Checking the result:
$ find ./r-seq/ -type f -name "r-seq.*" \
-exec echo -n "{}:\"" \; \
-exec cat {} \; \
-exec echo "\"" \; \
| sort
./r-seq/r-seq.001:"1"
./r-seq/r-seq.002:"10"
./r-seq/r-seq.003:"101"
./r-seq/r-seq.004:"10110"
./r-seq/r-seq.005:"10110101"
./r-seq/r-seq.006:"1011010110110"
./r-seq/r-seq.007:"101101011011010110101"
Phi Number
or Golden Number or Golden Ratio
Please find more information at https://duckduckgo.com/?q=fibonacci+phi.

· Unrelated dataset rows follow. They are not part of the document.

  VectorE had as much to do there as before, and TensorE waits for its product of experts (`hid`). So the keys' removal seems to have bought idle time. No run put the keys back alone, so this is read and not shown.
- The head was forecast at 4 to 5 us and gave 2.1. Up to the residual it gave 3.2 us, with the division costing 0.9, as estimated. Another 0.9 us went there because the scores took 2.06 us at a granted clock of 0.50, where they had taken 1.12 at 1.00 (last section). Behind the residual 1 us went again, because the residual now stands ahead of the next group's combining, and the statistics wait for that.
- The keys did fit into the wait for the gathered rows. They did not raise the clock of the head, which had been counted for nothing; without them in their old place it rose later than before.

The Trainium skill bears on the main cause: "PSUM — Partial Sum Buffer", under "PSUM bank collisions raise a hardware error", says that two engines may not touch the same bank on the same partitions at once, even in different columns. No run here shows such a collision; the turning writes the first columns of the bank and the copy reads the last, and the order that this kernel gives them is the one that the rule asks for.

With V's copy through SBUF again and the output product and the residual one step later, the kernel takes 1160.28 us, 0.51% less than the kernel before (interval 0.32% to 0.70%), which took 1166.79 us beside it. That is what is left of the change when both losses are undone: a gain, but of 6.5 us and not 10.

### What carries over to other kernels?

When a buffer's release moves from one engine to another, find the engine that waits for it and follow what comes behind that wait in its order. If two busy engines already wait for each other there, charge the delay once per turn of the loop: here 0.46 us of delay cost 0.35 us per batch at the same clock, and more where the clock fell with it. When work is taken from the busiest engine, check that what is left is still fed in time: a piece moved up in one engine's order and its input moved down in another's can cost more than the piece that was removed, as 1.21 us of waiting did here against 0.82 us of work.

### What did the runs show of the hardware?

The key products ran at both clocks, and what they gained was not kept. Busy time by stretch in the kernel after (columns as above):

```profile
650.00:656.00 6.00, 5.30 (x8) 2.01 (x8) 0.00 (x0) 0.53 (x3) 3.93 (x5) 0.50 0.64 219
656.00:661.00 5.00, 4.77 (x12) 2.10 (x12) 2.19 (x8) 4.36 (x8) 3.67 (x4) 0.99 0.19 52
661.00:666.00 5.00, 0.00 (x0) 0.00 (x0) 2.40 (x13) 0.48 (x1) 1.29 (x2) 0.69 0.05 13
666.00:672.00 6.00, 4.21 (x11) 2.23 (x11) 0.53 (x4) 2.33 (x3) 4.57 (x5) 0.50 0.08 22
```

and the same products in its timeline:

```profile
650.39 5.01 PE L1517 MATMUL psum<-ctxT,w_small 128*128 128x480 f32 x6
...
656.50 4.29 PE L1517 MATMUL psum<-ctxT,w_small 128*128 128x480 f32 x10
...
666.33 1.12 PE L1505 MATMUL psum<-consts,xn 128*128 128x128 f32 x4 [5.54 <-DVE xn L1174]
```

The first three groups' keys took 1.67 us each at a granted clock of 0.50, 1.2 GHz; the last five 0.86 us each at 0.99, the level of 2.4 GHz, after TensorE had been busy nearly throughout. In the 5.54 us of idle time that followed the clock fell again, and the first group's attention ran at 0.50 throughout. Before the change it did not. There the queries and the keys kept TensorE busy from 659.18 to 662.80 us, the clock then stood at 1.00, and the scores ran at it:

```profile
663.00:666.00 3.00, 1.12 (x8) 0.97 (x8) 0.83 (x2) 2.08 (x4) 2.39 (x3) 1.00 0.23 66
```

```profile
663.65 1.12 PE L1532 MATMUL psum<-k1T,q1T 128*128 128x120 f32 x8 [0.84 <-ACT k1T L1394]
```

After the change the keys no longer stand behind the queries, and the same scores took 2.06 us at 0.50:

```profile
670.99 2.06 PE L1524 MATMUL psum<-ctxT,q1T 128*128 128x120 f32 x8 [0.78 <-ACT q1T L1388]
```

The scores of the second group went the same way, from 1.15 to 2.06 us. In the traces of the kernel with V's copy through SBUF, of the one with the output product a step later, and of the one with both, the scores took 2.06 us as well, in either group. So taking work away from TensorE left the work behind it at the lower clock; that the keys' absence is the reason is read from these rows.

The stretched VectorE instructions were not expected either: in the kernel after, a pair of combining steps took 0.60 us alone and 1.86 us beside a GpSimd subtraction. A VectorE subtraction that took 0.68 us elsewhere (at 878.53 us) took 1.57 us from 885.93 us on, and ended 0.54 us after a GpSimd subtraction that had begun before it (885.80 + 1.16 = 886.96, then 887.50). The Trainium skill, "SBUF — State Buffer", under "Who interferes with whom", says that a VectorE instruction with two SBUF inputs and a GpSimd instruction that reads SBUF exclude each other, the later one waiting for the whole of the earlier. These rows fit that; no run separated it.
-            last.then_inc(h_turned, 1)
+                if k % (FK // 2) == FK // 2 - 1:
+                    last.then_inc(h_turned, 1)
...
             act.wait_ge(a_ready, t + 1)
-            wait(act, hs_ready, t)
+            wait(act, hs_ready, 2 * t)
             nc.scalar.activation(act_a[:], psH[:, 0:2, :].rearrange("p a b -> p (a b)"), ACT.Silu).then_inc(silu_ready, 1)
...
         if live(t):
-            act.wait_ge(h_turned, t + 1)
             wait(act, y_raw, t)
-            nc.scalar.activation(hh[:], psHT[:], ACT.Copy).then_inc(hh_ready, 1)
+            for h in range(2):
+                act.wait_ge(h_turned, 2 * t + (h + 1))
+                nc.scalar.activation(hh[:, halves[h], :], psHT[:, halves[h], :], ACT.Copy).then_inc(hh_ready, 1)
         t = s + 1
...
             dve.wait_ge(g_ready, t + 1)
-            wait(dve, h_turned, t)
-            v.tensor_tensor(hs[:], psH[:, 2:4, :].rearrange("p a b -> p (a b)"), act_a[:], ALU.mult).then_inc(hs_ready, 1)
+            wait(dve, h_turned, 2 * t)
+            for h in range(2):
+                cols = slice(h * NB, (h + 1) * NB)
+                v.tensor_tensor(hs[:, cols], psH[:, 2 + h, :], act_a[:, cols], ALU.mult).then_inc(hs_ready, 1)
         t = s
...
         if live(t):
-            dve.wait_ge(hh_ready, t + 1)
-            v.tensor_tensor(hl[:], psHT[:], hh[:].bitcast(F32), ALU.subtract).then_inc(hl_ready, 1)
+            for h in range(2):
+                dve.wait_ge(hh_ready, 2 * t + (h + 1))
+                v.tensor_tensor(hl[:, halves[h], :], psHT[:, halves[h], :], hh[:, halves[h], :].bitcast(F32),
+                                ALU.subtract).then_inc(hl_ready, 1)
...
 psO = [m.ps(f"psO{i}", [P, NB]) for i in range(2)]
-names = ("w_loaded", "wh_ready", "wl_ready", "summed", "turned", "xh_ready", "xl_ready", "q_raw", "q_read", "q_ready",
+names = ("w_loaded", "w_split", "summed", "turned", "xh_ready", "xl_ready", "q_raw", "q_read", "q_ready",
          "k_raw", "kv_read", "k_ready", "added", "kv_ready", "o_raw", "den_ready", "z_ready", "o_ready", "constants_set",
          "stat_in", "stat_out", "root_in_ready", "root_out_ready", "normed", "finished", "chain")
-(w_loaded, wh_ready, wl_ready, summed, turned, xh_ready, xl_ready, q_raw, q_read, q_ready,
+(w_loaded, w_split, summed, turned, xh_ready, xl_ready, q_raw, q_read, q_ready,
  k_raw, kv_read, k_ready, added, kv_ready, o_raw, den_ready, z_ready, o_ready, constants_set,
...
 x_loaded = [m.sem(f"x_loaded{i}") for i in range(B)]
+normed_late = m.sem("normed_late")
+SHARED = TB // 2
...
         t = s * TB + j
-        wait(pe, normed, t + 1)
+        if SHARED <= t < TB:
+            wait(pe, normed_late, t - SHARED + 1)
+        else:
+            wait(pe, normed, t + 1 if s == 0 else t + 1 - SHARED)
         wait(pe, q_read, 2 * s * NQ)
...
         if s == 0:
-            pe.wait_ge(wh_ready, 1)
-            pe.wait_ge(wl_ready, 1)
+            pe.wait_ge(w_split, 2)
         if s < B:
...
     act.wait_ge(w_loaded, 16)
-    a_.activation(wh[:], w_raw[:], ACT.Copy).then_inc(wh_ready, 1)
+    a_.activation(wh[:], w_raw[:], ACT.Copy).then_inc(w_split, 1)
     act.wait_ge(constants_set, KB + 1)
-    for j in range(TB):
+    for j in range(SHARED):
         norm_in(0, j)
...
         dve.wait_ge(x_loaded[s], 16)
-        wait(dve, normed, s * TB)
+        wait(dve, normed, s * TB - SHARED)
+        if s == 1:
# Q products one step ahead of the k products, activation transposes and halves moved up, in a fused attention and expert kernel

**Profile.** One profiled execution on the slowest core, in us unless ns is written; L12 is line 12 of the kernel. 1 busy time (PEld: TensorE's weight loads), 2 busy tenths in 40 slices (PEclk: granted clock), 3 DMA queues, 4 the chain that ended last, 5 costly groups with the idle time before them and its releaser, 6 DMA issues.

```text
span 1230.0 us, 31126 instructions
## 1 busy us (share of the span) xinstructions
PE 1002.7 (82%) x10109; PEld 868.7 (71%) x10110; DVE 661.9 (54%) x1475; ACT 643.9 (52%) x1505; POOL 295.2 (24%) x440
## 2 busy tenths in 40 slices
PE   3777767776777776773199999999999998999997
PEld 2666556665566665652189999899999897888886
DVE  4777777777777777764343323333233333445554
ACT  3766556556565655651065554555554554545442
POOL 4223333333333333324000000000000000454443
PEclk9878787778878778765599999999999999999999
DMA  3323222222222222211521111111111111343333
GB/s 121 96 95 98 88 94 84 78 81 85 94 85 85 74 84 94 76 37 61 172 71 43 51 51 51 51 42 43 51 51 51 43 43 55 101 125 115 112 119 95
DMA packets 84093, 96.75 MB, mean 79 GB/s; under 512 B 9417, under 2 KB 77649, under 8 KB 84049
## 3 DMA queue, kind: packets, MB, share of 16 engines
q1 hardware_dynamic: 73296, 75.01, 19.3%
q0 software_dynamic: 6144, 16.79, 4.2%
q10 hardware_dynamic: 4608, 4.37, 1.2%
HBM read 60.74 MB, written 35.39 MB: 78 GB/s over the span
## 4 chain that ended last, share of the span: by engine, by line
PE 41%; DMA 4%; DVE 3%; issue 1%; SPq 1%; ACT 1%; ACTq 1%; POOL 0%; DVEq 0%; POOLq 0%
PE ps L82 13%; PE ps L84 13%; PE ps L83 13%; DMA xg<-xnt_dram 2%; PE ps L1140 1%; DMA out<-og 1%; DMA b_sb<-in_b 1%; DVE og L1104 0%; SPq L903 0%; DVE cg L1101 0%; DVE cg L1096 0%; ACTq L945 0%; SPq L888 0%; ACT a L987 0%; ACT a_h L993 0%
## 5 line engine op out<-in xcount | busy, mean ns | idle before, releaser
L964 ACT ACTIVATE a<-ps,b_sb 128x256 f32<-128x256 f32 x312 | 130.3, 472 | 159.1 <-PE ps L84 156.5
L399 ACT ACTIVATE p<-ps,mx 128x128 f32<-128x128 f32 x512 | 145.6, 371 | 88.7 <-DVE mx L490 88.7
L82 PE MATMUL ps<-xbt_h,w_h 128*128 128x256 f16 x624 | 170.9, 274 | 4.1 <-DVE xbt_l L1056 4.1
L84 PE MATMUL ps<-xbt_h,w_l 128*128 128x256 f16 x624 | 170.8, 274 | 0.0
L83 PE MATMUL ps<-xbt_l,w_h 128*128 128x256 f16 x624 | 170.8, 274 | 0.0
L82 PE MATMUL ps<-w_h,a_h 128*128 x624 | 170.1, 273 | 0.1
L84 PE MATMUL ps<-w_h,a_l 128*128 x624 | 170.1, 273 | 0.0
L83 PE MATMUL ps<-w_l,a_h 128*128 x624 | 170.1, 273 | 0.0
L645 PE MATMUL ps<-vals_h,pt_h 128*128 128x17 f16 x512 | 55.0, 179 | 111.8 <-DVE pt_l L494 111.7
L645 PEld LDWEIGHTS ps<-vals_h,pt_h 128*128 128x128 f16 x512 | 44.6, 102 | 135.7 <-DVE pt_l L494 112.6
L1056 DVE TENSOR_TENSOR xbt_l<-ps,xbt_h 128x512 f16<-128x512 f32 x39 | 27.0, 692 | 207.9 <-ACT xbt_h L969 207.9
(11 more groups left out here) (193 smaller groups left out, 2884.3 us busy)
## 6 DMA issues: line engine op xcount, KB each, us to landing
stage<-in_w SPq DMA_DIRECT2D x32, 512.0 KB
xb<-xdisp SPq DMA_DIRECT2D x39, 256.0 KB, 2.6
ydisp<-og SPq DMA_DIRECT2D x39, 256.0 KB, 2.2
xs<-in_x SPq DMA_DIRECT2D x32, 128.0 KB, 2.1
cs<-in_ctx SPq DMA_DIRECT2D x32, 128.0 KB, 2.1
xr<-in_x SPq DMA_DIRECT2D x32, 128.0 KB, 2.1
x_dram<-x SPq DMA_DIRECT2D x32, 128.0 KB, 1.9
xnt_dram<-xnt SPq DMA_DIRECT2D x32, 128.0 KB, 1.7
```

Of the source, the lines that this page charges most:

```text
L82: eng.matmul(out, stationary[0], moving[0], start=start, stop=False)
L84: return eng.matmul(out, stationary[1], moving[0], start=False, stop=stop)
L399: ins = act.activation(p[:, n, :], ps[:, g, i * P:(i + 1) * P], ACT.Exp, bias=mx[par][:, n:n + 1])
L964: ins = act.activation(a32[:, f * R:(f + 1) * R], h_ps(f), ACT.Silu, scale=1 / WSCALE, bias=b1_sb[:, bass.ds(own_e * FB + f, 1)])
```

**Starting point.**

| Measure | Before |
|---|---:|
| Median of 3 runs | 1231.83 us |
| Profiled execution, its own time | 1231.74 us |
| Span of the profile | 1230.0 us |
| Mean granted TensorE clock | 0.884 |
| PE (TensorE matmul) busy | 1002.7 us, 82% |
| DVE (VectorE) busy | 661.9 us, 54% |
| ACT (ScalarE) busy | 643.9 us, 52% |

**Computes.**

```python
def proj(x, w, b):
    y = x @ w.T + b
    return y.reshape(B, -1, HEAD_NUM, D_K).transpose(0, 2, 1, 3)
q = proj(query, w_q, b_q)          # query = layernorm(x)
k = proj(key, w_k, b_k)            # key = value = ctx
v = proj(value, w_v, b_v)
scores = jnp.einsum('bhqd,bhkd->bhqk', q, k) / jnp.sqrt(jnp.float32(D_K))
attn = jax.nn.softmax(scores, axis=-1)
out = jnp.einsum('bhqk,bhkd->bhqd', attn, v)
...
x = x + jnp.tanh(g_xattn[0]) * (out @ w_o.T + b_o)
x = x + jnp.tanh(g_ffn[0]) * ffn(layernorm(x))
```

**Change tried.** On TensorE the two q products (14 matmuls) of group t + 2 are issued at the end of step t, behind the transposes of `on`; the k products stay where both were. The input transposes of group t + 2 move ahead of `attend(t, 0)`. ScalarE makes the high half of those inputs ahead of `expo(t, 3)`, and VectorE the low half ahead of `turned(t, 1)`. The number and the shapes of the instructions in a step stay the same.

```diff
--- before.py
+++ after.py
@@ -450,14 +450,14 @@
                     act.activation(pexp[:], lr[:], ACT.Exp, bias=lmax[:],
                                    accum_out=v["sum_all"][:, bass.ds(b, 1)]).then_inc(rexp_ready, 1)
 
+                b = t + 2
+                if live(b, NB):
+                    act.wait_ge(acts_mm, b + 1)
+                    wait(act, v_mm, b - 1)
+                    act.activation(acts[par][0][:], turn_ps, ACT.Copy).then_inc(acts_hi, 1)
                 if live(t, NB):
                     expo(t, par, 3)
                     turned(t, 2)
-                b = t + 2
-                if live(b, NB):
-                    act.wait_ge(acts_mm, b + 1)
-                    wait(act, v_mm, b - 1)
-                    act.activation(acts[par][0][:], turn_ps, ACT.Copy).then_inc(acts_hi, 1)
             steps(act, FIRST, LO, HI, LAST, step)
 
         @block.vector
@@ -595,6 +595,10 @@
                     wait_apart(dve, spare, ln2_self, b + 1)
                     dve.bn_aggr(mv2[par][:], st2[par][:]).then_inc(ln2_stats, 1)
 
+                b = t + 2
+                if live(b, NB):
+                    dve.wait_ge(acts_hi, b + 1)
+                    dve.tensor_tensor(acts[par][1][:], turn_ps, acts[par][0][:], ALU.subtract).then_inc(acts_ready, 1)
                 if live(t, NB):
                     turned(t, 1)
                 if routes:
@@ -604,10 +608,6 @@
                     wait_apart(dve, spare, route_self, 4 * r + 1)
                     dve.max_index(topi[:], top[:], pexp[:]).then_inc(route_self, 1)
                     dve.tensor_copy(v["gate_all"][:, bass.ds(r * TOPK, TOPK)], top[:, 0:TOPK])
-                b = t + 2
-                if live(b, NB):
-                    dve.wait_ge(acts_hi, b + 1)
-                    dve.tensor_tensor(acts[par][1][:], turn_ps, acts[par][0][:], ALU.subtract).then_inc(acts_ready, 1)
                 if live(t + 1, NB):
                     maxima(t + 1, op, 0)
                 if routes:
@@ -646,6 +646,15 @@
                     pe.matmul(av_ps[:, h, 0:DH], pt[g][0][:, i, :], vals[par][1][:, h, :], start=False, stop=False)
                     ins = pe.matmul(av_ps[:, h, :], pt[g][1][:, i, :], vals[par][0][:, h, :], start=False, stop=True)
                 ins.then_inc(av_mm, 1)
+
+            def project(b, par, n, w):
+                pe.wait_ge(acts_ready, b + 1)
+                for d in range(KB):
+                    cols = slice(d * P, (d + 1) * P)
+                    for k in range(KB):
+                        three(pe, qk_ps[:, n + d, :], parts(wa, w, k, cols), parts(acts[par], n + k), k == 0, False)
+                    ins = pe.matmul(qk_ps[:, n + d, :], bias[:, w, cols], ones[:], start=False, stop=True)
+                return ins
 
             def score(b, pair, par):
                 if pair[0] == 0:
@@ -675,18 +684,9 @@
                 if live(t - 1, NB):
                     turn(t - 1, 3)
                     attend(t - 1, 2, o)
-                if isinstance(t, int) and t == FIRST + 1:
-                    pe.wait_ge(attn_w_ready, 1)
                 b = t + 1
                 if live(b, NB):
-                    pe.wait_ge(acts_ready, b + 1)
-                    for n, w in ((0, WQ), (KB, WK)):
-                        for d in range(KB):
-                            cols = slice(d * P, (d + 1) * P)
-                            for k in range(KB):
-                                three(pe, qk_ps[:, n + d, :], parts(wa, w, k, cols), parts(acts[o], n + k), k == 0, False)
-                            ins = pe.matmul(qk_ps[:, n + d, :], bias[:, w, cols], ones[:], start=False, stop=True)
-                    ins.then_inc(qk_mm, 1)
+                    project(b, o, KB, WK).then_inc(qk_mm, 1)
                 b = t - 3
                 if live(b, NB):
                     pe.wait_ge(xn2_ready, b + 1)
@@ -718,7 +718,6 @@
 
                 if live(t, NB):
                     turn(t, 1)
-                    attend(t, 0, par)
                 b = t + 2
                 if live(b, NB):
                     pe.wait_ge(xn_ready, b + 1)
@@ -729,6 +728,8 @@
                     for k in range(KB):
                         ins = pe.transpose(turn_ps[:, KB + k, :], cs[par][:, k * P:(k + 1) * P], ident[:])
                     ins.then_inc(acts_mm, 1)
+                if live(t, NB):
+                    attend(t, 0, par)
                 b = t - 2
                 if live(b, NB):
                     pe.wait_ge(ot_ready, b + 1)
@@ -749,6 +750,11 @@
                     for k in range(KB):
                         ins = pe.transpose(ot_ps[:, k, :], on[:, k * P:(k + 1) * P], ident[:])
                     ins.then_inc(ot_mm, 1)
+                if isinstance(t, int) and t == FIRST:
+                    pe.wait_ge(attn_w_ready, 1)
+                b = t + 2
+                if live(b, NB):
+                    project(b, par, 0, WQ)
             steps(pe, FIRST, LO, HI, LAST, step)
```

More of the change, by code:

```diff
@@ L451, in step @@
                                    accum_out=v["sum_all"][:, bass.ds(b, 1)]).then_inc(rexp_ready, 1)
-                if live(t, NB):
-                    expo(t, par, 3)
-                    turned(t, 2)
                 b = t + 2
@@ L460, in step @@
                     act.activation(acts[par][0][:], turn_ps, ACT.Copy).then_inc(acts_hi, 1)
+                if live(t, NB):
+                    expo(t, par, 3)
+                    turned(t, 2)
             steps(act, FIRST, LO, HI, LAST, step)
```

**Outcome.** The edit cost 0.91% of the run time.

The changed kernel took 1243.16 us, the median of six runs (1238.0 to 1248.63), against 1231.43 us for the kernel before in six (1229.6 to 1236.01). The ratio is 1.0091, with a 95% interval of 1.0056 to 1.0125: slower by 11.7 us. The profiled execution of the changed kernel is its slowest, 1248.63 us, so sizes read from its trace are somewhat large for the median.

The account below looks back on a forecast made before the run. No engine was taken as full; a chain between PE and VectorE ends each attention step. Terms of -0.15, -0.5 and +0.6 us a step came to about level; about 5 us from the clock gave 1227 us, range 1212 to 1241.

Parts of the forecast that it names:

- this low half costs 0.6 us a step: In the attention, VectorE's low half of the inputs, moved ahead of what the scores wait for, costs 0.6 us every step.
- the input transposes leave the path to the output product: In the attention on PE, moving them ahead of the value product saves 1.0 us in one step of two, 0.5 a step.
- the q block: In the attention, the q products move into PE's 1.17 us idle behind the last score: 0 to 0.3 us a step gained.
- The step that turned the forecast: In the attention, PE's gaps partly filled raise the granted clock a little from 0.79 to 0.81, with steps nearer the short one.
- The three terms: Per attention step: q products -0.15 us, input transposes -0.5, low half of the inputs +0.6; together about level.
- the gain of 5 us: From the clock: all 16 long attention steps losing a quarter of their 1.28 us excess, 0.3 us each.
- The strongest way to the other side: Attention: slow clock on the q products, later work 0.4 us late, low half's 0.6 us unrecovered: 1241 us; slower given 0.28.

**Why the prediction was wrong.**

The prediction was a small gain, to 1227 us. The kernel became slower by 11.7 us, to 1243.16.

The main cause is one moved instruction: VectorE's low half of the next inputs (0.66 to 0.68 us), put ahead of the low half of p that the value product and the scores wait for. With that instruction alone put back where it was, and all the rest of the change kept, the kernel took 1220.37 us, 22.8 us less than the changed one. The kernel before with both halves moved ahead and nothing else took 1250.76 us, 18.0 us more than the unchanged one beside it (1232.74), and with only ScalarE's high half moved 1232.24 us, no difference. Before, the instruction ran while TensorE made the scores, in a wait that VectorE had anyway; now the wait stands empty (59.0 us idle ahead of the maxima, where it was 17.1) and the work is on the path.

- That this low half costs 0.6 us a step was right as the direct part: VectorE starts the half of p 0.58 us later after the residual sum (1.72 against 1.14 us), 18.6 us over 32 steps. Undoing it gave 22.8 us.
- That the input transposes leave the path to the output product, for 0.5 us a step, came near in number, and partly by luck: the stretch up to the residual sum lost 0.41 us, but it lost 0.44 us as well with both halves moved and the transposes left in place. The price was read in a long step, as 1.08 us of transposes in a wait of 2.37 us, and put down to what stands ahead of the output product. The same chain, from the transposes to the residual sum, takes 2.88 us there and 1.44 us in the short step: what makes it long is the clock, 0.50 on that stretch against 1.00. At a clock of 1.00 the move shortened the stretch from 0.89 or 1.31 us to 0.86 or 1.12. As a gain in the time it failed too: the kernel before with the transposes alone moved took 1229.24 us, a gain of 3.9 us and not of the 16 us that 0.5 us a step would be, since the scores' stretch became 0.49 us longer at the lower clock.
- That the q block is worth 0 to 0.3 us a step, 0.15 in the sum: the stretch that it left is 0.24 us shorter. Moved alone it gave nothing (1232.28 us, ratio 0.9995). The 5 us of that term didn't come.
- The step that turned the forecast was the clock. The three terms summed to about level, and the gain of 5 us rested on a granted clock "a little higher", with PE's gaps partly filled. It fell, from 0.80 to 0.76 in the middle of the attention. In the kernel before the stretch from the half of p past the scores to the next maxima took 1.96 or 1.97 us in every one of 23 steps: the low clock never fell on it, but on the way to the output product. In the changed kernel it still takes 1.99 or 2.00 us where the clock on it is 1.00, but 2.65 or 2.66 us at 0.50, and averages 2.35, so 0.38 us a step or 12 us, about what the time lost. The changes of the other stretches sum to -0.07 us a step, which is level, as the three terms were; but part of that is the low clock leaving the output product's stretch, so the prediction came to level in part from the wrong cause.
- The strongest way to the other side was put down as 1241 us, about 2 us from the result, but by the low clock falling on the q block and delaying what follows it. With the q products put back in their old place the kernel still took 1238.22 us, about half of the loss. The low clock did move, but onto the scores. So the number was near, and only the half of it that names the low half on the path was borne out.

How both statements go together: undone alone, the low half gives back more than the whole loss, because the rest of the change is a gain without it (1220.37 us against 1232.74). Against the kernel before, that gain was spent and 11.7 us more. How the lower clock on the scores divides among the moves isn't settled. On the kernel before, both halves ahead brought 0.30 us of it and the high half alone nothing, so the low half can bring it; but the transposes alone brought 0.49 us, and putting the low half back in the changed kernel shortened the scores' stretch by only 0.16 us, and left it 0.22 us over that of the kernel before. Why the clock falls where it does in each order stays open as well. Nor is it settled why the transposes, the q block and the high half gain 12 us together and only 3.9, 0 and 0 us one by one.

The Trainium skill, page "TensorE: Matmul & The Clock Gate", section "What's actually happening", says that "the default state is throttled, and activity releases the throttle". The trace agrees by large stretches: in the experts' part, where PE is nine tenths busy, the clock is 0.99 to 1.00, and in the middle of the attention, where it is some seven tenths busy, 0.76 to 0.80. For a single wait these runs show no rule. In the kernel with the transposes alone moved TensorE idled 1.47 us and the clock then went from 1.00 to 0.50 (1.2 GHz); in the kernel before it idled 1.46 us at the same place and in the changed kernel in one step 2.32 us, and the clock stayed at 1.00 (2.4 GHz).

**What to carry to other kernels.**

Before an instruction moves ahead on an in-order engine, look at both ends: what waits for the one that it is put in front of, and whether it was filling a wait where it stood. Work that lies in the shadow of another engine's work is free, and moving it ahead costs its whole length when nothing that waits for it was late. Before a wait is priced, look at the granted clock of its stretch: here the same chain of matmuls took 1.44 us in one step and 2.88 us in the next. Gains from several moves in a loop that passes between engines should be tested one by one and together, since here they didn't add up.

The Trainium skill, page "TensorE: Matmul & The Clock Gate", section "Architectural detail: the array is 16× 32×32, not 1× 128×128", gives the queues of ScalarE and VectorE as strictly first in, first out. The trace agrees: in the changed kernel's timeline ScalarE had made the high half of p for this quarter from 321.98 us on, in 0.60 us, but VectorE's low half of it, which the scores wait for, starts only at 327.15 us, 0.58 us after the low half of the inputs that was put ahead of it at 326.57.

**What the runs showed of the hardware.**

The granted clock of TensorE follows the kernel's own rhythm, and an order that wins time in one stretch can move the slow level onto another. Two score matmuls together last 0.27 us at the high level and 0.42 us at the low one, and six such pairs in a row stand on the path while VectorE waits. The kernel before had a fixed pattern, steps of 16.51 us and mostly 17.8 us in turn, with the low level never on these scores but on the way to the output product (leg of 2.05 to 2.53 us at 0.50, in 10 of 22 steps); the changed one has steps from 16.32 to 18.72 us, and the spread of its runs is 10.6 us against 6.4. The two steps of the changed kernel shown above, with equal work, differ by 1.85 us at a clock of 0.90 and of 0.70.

There is an additional script in checking phi Number:
./phi.sh
0 2/1
1 3/2
2 5/3
3 8/5
4 13/8
5 21/13
6 34/21
7 55/34
8 89/55
9 144/89
10 233/144
11 377/233
12 610/377
13 987/610
14 1597/987
15 2584/1597
Here is a deviation from know Golden Number: 1.618033988749895
./phi.sh | awk '{print $2 "-1.618033988749895"}' | bc -l
.38196601125010500000
-.11803398874989500000
.04863267791677166666
-.01803398874989500000
.00696601125010500000
-.00264937336527961539
.00101363029772404761
-.00038692992636558824
.00014782943192318181
-.00005646066000735956
.00002156680566055555
-.00000823767693362661
.00000314652861958885
-.00000120186464909837
.00000045907178686423
-.00000017534976976519
So far, so good, forks like magic.
Three State Machine
Welcome to the shooting Range, hunting tickets for Fibonacci Rabbits are at the stake! :)
Terminology
0 - Junior Pair of Rabbits
1 - Mature Pair of Rabbits
2 - Deceased Pair of Rabbits
I have found two algos satisfying the task:
Algo A
- Junior Pair of Rabbits (0) breeds Mature Pair of Rabbits (1)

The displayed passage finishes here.